Самое простое объяснение уже было озвучено выше. Роман Кнаусгора ничем не отличается от типовой современной книги, пережевывающей рутинную повседневность. Пережевывать-то теперь больше в общем-то нечего. Ну да, есть где-то террористы и наркомафия, сейчас, опять же, Трамп, но революции-то не будет, конец света во всех своих ипостасях от ядерного взрыва до светлого будущего отменили. Вот и остается гнать текст о том, как мы с братом убирались в доме.

Есть еще один момент. Чем обычно интересна художественная литература? Тем, что я читаю про себя (типизация) и другого (индивидуализация). Казалось бы «Моя борьба», как следует из названия, повествует исключительно о другом, о единичном, том самом, что не поддавалось литературе ранее. Но и здесь все не совсем так.

Книга Кнаусгора – титаническая сага не о маленьком, а о мелком человеке, мещанине, обывателе, пошляке. Рассказывая о единичном, о себе, она забирается на немыслимые высоты абстракции и обобщения. Это воистину книга для всех и ни для кого, потому что она открывает в каждом нечто героическое, при том, что само понятие героя (как человека больших дел и высоких моральных стандартов) здесь полностью дискредитируется.

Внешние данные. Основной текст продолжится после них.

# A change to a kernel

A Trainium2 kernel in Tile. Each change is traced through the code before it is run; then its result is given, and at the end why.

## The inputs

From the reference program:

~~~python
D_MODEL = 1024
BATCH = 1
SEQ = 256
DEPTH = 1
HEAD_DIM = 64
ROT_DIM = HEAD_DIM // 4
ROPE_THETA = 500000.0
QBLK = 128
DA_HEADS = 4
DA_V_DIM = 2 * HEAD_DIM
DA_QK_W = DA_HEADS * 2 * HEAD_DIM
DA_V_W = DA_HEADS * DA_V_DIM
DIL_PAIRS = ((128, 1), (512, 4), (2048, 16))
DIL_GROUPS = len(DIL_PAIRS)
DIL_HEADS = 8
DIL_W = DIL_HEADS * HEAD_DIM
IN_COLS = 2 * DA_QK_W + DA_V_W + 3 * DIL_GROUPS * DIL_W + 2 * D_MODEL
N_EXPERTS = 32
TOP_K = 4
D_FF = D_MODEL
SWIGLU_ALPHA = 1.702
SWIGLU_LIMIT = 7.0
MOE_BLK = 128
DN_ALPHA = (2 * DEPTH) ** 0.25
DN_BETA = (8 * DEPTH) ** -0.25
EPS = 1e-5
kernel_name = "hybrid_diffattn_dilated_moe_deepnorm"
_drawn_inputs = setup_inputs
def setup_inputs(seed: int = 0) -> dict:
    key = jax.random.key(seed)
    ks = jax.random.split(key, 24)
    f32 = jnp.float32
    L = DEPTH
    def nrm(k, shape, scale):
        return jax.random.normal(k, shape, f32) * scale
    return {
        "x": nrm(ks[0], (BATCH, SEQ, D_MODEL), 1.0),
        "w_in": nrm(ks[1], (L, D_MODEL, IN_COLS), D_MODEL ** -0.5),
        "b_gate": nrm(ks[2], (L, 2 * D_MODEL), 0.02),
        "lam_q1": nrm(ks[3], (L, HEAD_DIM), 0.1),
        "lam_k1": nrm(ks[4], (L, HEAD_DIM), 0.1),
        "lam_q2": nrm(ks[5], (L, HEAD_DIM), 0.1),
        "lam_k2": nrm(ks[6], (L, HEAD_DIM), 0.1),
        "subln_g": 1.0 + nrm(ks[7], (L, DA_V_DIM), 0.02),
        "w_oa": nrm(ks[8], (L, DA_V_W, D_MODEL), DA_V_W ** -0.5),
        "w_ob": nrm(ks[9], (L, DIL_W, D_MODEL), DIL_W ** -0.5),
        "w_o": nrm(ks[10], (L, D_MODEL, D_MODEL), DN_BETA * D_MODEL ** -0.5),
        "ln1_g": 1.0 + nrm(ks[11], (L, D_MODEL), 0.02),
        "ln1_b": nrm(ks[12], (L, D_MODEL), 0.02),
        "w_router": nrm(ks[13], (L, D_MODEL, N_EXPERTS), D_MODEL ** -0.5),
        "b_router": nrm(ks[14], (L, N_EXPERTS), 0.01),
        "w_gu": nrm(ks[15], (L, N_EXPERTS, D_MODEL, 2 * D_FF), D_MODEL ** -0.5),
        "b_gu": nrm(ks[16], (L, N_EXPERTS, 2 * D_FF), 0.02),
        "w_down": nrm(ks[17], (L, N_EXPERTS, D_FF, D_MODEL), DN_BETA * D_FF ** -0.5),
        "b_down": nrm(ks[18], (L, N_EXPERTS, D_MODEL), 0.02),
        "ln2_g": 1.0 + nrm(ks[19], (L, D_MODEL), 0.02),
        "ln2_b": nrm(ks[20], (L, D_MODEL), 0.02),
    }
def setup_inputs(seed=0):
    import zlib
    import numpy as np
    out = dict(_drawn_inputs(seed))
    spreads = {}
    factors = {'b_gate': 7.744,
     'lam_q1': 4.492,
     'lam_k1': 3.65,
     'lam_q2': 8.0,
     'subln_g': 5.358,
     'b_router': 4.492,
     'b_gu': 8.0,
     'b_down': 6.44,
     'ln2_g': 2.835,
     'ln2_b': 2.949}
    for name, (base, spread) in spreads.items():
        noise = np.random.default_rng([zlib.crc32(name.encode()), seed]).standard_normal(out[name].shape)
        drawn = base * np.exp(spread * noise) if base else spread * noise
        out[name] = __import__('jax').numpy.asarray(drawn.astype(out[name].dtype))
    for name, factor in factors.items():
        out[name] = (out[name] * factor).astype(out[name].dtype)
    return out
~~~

Роман Кнаусгора навязывает читателю то, что пропагандирует вся нынешняя современность – отказ от идеи в пользу опыта. Это идеологически одобряемый тезис. Идеи ведут и уводят, опыт только отягощает. Чем больше информации, тем меньше шансов на ее практическое использование.

Что же происходит? Литература превращается в созерцание чужого опыта, который на высоком уровне абстракции можно вообразить своим. При этом принципиально меняется функция автора по отношению к читателю: это человек, который не просто пишет об их настоящей или будущей жизни, а тот, кто живет вместо них.

Массовый интерес к книге Кнаусгора можно интерпретировать, как показатель нежелания прожить свою жизнь самому. Зачем фиксировать в ней что-то и рефлексировать над ней, если это делает автор, экономя тебе силы, время и эмоции?

Литература, таким образом, стремится она к этому сознательно или нет, превращается в одно из средств оскотинивания. Она поддерживает в человеке нежизнь, то есть состояние зевак, которым нечему и незачем учиться, не к чему стремится кроме расцвечивания своей пустой жизни чужими впечатлениями, своего рода вуайеризмом. Читать, чтобы не испытывать ничего самому – вот назначение книг такого рода. «Моя борьба» - это книжка со словами-картинками для взрослых. Проза, которая глядит назад. Пища для интеллектуалов-обывателей. Литературное приложение, симулятор существования. «Окна», «За стеклом», «Пусть говорят», ряд можно продолжать до бесконечности.